Supplied information —
****************************************

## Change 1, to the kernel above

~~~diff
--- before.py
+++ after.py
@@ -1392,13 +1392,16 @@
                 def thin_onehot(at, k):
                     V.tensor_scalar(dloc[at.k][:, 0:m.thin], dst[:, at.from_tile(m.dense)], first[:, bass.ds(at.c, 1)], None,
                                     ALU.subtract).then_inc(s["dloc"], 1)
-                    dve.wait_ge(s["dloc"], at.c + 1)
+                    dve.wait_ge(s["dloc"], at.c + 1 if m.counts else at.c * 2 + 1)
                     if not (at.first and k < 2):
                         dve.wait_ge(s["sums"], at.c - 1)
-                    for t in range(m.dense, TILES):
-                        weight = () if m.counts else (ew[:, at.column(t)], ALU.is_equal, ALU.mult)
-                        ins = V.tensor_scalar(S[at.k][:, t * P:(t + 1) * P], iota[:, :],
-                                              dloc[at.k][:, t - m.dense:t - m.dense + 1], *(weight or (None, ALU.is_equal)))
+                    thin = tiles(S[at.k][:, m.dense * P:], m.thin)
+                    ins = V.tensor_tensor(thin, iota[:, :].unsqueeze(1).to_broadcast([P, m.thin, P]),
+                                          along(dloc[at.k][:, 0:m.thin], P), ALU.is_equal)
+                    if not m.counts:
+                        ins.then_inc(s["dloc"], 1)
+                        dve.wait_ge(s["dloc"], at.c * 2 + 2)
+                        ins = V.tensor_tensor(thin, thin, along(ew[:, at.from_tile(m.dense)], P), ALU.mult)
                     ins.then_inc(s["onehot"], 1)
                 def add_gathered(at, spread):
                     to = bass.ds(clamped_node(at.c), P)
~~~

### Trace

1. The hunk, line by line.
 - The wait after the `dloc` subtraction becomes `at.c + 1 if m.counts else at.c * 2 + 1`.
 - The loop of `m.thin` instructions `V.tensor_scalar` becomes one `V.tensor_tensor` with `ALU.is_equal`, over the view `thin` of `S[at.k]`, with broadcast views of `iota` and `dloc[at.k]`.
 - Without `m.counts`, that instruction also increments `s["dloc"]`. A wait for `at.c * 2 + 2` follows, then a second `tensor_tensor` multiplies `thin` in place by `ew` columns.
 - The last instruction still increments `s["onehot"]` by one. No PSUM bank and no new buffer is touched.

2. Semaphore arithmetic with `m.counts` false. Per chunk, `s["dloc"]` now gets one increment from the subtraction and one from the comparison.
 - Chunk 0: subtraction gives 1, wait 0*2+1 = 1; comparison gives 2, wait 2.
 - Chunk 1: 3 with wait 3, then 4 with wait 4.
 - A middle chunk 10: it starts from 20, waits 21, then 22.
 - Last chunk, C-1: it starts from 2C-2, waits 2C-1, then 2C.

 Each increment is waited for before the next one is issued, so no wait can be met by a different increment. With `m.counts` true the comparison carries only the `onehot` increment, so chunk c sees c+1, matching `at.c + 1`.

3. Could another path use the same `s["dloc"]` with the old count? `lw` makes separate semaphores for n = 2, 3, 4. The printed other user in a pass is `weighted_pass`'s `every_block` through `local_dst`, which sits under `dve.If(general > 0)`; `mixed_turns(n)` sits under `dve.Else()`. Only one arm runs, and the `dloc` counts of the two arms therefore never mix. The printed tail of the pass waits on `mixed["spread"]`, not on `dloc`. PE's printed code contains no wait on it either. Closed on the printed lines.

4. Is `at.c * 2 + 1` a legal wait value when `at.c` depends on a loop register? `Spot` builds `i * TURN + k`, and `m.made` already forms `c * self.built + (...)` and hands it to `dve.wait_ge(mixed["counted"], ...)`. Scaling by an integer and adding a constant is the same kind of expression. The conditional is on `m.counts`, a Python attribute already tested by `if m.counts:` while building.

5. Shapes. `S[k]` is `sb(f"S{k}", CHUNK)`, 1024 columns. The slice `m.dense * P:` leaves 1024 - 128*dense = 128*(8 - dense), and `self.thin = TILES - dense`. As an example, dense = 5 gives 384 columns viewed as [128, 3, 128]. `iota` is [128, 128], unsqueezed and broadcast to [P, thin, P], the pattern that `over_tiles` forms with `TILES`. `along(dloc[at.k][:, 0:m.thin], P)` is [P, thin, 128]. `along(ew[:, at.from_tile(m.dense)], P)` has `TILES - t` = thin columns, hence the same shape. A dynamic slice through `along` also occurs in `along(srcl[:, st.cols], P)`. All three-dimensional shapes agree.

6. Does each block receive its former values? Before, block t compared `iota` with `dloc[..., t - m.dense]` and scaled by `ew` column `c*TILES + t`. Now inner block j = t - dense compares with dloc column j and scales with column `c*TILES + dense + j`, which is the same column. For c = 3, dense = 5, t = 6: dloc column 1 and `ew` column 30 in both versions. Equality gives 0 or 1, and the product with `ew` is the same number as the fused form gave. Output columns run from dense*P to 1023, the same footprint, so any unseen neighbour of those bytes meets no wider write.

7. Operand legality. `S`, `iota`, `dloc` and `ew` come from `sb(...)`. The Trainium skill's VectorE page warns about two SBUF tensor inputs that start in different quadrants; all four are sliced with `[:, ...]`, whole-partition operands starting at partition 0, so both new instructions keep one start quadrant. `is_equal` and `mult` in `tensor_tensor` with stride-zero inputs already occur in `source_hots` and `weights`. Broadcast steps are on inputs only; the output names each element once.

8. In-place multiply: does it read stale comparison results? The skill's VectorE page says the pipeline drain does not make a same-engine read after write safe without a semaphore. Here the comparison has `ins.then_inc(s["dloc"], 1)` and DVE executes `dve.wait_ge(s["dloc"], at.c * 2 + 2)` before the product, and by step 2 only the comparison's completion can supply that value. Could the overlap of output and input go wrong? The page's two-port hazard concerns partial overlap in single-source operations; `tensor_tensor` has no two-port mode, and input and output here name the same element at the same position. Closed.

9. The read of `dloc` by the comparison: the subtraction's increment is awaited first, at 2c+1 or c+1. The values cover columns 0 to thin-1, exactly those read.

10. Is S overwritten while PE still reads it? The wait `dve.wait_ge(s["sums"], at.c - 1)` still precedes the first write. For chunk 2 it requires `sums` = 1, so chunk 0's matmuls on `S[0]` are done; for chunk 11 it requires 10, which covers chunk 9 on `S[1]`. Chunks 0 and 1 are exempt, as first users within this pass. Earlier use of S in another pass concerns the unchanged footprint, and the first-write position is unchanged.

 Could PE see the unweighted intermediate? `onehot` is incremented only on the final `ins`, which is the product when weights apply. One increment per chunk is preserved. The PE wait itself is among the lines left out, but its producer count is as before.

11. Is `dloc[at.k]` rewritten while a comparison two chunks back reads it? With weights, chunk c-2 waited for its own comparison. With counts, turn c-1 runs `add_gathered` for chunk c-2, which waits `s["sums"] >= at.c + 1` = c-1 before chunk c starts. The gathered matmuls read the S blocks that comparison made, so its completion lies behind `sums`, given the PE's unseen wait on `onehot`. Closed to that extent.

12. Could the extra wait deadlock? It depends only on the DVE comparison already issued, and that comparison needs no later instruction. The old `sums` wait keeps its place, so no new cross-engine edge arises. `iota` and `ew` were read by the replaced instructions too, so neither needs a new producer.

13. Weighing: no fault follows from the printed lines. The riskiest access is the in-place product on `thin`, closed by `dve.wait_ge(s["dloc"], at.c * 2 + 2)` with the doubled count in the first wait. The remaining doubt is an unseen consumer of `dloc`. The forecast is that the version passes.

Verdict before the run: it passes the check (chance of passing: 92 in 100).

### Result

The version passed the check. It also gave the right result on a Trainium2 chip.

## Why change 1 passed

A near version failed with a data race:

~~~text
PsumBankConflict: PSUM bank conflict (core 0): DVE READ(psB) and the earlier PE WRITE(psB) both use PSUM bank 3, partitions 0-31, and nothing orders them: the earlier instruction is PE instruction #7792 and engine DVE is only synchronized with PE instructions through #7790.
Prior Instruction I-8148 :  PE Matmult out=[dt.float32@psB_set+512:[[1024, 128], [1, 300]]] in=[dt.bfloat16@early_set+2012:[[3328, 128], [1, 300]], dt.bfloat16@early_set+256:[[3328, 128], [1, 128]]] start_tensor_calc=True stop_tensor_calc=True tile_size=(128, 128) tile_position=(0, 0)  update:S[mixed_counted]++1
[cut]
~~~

****************************************

Find the lines above that contain the word "PSUM" and collect them.

Exercise response —
 - The last instruction still increments `s["onehot"]` by one. No PSUM bank and no new buffer is touched.
PsumBankConflict: PSUM bank conflict (core 0): DVE READ(psB) and the earlier PE WRITE(psB) both use PSUM bank 3, partitions 0-31, and nothing orders them: the earlier instruction is PE instruction #7792 and engine DVE is only synchronized with PE instructions through #7790.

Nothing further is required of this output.